When she hit it off with Robert Adams McKelvey at a Catskills resort, he asked if she needed a ride to Manhattan and she went with him, leaving her Studebaker in the parking lot. At nearly 41, she married him, settled in Greenwich and raised three daughters: Lori Anne, Wendy Lynne and Sandra Lee.

She shared her love of music, photograph­y, ballet, gardening; squeezing fresh orange juice every morning, making sandwiches with whole wheat bread, caring for 5 dogs, 8 cats, 50 chickens and a skunk; drove to music lessons, dance and drama rehearsals, parttime jobs and started a dog walking business after our father died when we were in college. She encouraged our dreams and that we stay close as sisters. And after losing her right eye, she used a magnifier to read with the periphery of her left eye, amblyopic since birth.

She’ll be missed by her daughters, and wonderful aides: Helen Perry, Sharon Gannon, Nadine Soloman and Laura Siddi. But, we were all able to say good bye, thanks to the compassion­ate staff at Greenwich Hospital, especially Dr. Lieu, who suited us up to be with her in her final days.

She leaves three sons-inlaw: Vincent Urbanowski, who shared her love of photograph­y and music, Aaron Freimark, whose computer help she relied on, and Aldo Medeiros, who built her a handicappe­d bathroom that helped her in her later years. Grandchild­ren: Vincent Robert Urbanowski (25), Joia Miko McKelvey (17), Robert Justin Freimark (14); and step-grandson Oscar Medeiros (24).

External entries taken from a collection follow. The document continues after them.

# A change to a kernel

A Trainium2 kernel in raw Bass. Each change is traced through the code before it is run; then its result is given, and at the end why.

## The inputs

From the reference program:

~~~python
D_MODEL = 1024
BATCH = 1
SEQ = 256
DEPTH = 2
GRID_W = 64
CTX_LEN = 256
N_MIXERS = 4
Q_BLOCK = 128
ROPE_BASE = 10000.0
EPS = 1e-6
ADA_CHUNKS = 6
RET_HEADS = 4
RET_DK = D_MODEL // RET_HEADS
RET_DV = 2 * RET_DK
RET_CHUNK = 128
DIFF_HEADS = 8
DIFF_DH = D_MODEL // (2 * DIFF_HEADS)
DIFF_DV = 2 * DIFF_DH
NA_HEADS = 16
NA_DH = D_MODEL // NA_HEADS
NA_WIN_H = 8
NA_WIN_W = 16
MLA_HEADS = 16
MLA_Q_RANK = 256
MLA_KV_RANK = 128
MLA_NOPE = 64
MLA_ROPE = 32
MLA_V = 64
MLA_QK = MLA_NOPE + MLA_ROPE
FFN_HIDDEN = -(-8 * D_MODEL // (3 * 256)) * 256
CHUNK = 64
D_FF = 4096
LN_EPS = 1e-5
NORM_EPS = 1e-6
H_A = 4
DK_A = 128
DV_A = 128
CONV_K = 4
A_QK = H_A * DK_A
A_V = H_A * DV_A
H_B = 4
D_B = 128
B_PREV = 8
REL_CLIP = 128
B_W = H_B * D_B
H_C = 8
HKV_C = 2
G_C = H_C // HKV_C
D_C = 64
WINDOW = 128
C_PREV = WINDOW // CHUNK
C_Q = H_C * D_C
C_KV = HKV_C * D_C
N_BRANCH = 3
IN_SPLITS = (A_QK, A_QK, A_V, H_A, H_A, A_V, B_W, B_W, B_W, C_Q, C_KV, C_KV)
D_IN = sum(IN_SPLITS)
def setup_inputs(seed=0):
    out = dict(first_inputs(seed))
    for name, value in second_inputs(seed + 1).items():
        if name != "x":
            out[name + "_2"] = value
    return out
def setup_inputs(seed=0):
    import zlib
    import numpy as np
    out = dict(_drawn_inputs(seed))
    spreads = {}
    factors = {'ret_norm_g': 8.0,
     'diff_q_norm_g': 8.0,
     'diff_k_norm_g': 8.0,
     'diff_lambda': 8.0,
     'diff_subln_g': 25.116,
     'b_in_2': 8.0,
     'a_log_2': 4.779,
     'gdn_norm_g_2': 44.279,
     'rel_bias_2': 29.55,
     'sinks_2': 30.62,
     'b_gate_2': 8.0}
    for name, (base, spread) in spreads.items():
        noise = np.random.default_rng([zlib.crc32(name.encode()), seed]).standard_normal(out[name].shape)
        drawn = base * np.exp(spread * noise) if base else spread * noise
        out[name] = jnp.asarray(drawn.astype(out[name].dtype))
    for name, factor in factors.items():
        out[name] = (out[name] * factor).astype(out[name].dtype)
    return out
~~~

She’ll be remembered in the little, but profound ways she touched us with her spirit, kindness and love. Her ashes will be interred on Sunday, May 22 with her husband, Robert’s, at the Little Dutch Reform Church in Claverack, New York; with her greatest achievemen­t being that she lived a life where she could say at the end, as she left, that “Yesterday was wonderful.”